**What to produce:** From the entries, copy each line that includes "onesm".

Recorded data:
:::
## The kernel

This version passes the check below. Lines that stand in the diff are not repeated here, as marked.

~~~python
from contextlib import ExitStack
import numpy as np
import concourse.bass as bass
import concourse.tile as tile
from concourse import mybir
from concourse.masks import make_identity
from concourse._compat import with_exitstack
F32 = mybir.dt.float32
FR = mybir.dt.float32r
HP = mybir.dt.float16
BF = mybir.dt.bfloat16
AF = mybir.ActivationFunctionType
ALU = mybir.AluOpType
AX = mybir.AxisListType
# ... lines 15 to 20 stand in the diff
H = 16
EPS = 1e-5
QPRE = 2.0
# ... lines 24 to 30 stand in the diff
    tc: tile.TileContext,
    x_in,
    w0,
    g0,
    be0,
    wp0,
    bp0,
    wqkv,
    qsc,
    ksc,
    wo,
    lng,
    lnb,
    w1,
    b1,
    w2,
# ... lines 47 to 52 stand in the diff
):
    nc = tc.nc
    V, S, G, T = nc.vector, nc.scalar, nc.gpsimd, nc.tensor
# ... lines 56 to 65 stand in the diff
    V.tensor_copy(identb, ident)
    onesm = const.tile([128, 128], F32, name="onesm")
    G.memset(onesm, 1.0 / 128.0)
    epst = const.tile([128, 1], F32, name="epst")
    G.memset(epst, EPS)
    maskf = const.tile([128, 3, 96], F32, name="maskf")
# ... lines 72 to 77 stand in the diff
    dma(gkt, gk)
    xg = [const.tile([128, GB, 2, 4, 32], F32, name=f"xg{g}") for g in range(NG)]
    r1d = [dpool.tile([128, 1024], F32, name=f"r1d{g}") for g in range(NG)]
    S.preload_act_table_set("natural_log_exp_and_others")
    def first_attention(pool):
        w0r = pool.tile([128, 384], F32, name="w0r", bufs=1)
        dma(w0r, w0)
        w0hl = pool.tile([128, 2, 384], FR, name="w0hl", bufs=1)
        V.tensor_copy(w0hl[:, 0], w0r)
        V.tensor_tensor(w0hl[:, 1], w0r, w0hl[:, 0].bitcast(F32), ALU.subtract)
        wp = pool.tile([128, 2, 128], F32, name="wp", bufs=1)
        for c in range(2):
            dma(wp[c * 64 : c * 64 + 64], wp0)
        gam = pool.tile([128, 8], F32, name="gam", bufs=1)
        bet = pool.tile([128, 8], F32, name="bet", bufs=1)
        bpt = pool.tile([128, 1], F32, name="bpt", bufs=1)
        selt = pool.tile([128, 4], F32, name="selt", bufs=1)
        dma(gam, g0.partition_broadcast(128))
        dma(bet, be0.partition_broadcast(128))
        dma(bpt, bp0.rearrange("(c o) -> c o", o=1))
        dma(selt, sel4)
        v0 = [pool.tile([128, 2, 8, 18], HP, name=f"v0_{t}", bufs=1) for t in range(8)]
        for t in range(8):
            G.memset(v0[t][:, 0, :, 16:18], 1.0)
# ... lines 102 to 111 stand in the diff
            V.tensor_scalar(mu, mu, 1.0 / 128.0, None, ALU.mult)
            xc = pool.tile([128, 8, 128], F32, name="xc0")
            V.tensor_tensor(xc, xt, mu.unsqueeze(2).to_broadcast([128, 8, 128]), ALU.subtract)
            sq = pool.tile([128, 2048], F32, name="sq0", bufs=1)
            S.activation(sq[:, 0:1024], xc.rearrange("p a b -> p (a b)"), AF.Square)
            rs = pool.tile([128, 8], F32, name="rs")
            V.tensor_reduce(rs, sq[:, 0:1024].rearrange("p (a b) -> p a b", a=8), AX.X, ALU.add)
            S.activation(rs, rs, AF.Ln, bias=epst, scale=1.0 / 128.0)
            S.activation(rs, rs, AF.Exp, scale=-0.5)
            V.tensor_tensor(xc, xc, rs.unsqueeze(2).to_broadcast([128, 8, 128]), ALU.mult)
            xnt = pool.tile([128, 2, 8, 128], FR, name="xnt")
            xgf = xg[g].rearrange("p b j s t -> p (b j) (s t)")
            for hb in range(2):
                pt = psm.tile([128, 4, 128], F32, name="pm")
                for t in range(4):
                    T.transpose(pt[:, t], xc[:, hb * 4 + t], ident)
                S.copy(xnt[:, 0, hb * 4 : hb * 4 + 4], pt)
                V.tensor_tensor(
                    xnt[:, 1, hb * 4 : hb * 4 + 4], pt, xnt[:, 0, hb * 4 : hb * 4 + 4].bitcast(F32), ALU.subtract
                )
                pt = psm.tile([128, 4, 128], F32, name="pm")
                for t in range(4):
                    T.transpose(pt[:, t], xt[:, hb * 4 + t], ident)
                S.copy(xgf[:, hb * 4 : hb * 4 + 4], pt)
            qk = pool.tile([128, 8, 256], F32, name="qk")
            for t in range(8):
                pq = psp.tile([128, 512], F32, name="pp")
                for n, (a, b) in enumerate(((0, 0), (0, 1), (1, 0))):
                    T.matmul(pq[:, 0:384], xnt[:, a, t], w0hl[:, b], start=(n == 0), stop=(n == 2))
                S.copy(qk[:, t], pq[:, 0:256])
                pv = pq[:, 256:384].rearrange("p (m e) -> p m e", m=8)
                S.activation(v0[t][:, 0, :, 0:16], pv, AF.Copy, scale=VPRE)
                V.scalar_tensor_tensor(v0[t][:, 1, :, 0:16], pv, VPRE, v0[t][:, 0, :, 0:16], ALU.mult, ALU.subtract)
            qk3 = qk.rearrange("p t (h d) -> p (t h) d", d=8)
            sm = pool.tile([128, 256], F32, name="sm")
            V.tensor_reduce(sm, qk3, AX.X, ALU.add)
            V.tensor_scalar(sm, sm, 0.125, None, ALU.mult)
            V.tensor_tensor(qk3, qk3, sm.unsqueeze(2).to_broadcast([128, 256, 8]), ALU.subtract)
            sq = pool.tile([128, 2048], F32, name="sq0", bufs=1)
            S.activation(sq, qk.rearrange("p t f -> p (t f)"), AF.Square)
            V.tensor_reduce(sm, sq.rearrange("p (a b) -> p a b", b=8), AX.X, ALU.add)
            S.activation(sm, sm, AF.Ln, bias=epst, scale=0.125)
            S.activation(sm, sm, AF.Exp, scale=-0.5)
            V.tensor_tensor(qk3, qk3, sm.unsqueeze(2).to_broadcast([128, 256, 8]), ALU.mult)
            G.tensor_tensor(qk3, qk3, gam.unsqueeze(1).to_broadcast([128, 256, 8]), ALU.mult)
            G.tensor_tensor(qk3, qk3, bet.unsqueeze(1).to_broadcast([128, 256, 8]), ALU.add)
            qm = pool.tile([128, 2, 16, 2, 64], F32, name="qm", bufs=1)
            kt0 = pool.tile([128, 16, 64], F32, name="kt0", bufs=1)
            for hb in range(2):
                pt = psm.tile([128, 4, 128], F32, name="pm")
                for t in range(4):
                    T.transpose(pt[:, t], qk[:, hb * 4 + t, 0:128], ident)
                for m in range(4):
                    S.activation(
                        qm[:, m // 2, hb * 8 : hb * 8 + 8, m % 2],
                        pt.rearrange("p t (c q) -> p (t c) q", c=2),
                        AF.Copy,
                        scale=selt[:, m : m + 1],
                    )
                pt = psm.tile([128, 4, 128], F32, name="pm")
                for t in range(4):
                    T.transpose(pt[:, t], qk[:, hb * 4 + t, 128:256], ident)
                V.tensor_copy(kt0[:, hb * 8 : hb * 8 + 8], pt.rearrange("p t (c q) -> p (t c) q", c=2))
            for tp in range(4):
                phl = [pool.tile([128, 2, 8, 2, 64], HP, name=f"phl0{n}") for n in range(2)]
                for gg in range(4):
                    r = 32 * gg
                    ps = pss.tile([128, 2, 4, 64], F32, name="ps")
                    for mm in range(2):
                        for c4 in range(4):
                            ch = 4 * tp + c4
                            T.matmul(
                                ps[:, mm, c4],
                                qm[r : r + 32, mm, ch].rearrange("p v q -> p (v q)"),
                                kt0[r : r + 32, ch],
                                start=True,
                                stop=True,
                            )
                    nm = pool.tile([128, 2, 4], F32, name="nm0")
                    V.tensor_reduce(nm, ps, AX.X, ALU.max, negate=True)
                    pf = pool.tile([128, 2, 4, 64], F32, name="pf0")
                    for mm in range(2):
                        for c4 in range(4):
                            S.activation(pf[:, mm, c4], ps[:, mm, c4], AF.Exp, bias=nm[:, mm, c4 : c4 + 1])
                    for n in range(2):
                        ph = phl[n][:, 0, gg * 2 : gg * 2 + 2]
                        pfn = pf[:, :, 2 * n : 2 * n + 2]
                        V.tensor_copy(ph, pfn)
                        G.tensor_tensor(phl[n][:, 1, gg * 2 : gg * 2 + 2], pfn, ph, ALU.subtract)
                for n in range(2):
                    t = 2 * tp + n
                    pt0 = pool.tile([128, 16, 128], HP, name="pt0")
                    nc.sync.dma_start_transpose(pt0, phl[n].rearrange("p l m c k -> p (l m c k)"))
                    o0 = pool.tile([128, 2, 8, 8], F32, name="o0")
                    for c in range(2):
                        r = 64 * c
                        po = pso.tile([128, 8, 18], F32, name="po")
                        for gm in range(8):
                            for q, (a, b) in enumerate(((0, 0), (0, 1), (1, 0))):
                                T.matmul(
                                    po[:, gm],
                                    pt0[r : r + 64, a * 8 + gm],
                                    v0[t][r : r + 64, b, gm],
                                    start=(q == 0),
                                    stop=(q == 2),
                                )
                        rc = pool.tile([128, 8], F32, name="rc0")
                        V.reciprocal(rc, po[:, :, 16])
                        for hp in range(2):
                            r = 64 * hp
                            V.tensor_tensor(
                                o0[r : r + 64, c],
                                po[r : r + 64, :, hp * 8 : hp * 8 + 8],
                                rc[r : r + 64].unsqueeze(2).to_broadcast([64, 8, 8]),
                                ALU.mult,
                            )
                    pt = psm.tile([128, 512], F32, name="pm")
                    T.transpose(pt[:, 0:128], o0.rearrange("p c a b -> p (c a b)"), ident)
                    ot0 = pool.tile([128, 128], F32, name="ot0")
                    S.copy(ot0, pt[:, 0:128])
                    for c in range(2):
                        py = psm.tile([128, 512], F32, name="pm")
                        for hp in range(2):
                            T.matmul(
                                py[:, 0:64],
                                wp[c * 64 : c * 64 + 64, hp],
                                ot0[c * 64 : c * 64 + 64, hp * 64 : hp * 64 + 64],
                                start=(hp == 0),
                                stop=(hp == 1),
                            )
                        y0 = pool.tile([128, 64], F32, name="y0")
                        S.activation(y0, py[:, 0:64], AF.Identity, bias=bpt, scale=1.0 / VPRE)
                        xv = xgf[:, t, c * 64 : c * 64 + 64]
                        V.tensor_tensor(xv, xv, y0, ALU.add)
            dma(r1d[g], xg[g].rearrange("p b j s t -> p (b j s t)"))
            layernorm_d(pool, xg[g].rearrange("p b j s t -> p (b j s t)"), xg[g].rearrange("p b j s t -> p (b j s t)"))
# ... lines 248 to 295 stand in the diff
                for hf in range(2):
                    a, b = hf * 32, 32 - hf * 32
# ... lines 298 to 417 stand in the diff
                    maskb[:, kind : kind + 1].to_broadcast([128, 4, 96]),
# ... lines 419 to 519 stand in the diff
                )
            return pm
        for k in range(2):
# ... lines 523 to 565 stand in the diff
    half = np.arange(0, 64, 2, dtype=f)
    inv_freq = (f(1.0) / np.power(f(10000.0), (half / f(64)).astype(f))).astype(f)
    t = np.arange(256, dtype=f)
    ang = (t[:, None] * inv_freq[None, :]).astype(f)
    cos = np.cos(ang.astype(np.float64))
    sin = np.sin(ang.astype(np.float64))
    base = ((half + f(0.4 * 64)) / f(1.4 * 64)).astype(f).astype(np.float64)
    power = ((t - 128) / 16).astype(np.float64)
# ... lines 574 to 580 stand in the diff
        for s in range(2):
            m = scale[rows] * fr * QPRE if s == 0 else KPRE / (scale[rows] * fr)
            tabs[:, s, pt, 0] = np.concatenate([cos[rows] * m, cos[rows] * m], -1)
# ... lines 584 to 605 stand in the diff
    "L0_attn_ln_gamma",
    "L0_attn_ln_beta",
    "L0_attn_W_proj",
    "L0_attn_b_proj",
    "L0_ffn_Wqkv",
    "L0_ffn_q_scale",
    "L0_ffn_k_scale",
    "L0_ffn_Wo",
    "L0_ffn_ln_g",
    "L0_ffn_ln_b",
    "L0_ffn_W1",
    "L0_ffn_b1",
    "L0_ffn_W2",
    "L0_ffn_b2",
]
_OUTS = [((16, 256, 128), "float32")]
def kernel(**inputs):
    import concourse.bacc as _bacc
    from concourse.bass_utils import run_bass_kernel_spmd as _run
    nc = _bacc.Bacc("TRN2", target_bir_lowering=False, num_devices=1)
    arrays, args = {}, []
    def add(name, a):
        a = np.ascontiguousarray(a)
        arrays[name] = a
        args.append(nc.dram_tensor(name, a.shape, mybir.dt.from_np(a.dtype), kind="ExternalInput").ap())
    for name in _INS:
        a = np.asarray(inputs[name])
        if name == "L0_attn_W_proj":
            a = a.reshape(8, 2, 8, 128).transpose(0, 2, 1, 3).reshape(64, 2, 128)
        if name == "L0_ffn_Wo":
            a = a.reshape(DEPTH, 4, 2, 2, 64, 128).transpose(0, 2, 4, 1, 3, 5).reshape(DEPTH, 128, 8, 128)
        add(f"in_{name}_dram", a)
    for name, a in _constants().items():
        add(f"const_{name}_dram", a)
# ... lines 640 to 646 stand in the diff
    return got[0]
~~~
:::
**Answer to this problem:**
    onesm = const.tile([128, 128], F32, name="onesm")
    G.memset(onesm, 1.0 / 128.0)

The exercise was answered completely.